** Work required **
Among the entries, which lines carry the string "activation"? Copy each of them.

(Stored entries)
::::::::::

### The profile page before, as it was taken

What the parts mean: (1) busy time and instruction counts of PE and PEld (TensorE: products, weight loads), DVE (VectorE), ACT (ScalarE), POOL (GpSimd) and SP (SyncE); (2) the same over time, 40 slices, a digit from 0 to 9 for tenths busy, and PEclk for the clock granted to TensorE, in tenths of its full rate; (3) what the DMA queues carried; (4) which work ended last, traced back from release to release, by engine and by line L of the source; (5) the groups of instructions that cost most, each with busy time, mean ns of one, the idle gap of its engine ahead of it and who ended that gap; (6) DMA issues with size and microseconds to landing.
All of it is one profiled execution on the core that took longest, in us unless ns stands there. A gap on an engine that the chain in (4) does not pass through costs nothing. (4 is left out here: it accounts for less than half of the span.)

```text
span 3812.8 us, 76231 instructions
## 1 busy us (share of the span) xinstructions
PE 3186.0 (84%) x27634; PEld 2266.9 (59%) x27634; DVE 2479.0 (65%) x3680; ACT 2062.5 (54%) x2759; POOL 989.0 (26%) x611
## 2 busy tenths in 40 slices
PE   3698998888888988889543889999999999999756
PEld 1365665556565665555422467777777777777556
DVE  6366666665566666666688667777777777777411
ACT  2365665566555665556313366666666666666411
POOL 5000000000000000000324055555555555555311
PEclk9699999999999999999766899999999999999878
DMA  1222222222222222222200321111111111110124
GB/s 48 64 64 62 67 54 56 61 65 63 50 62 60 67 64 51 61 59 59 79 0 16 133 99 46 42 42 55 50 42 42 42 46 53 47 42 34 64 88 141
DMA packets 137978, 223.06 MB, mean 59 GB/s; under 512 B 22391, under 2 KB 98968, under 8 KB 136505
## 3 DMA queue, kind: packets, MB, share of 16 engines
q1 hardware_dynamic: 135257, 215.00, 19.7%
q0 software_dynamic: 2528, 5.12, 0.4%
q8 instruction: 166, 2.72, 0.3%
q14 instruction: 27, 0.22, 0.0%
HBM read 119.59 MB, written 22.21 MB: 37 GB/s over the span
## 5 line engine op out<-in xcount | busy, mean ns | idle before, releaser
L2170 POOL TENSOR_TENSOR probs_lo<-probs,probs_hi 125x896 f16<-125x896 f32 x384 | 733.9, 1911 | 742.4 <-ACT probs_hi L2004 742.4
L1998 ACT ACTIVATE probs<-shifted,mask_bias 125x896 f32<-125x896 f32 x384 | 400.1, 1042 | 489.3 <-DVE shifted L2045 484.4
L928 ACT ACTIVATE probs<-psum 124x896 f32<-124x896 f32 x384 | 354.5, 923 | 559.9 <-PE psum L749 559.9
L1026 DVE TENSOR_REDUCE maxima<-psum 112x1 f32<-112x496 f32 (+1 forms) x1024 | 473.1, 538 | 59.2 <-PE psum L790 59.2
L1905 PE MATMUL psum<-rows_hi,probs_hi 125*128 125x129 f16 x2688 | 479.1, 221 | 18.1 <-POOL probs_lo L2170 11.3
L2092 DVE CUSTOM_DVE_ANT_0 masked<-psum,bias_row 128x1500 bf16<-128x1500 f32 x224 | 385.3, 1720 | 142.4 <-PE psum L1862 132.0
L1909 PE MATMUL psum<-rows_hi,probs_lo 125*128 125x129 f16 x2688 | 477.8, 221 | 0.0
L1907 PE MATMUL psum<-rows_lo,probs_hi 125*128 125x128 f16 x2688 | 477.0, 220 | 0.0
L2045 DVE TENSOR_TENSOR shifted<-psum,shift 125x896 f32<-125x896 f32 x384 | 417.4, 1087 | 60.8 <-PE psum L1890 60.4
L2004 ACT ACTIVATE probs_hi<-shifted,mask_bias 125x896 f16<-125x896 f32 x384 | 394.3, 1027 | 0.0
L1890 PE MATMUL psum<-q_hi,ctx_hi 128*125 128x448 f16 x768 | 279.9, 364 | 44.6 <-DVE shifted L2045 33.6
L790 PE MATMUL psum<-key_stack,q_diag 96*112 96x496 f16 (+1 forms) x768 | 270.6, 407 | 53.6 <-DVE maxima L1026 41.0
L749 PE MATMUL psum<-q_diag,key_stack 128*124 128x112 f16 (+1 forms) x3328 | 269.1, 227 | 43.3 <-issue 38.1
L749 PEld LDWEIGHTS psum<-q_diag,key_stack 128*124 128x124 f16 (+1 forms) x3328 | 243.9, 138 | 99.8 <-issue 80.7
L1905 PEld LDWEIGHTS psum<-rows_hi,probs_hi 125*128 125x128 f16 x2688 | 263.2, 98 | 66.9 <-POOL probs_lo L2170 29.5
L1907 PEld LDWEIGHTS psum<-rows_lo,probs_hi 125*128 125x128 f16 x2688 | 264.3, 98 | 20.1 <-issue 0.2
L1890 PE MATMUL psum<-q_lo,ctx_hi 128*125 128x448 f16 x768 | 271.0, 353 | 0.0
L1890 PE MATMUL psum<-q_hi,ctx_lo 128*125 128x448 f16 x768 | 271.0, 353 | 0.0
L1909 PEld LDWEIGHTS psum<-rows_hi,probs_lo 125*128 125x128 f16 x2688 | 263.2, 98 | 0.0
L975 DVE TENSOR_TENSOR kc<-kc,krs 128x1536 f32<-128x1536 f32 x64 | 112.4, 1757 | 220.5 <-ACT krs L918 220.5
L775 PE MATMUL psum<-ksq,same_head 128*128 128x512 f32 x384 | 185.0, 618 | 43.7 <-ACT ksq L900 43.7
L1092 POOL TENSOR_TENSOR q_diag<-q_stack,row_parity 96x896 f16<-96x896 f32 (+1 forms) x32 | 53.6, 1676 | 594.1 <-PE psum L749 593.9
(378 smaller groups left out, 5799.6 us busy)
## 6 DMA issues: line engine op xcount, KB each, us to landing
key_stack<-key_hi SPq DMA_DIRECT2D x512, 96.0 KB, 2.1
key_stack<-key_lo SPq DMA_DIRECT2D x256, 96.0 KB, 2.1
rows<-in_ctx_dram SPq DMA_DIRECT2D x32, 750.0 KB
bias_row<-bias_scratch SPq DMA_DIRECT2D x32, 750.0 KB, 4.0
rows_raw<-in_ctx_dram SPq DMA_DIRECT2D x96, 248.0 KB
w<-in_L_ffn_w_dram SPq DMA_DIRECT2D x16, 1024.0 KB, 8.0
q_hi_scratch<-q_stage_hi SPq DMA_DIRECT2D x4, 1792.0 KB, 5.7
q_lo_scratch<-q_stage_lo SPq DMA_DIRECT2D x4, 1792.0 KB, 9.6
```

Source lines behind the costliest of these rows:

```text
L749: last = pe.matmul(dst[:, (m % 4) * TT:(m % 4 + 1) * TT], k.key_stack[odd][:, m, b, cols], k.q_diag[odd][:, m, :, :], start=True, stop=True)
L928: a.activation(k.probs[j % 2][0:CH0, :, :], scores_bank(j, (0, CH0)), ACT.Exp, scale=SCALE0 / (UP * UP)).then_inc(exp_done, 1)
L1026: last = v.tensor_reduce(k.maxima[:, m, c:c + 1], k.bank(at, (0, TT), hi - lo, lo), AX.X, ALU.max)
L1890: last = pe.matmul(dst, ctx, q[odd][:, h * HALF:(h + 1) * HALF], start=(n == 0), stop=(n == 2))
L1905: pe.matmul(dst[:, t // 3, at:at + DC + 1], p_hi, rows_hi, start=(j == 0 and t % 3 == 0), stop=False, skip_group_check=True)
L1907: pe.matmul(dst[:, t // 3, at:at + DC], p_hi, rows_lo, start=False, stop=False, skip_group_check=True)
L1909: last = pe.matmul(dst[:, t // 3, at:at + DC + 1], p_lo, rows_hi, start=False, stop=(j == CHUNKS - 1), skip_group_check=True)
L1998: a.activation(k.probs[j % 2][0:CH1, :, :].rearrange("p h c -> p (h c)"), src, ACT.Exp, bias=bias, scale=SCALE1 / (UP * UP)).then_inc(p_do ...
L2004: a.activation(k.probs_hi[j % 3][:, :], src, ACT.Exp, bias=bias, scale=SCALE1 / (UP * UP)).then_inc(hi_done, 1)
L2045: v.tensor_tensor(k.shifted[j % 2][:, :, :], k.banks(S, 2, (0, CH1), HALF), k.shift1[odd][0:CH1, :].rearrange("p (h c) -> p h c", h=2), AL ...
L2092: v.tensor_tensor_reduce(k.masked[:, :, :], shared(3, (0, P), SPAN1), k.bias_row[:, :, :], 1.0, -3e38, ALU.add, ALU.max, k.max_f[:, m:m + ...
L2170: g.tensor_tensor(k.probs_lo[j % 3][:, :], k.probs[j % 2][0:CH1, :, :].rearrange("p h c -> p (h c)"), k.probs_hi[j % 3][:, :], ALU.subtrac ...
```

::::::::::

** Completed task **
L928: a.activation(k.probs[j % 2][0:CH0, :, :], scores_bank(j, (0, CH0)), ACT.Exp, scale=SCALE0 / (UP * UP)).then_inc(exp_done, 1)
L1998: a.activation(k.probs[j % 2][0:CH1, :, :].rearrange("p h c -> p (h c)"), src, ACT.Exp, bias=bias, scale=SCALE1 / (UP * UP)).then_inc(p_do ...
L2004: a.activation(k.probs_hi[j % 3][:, :], src, ACT.Exp, bias=bias, scale=SCALE1 / (UP * UP)).then_inc(hi_done, 1)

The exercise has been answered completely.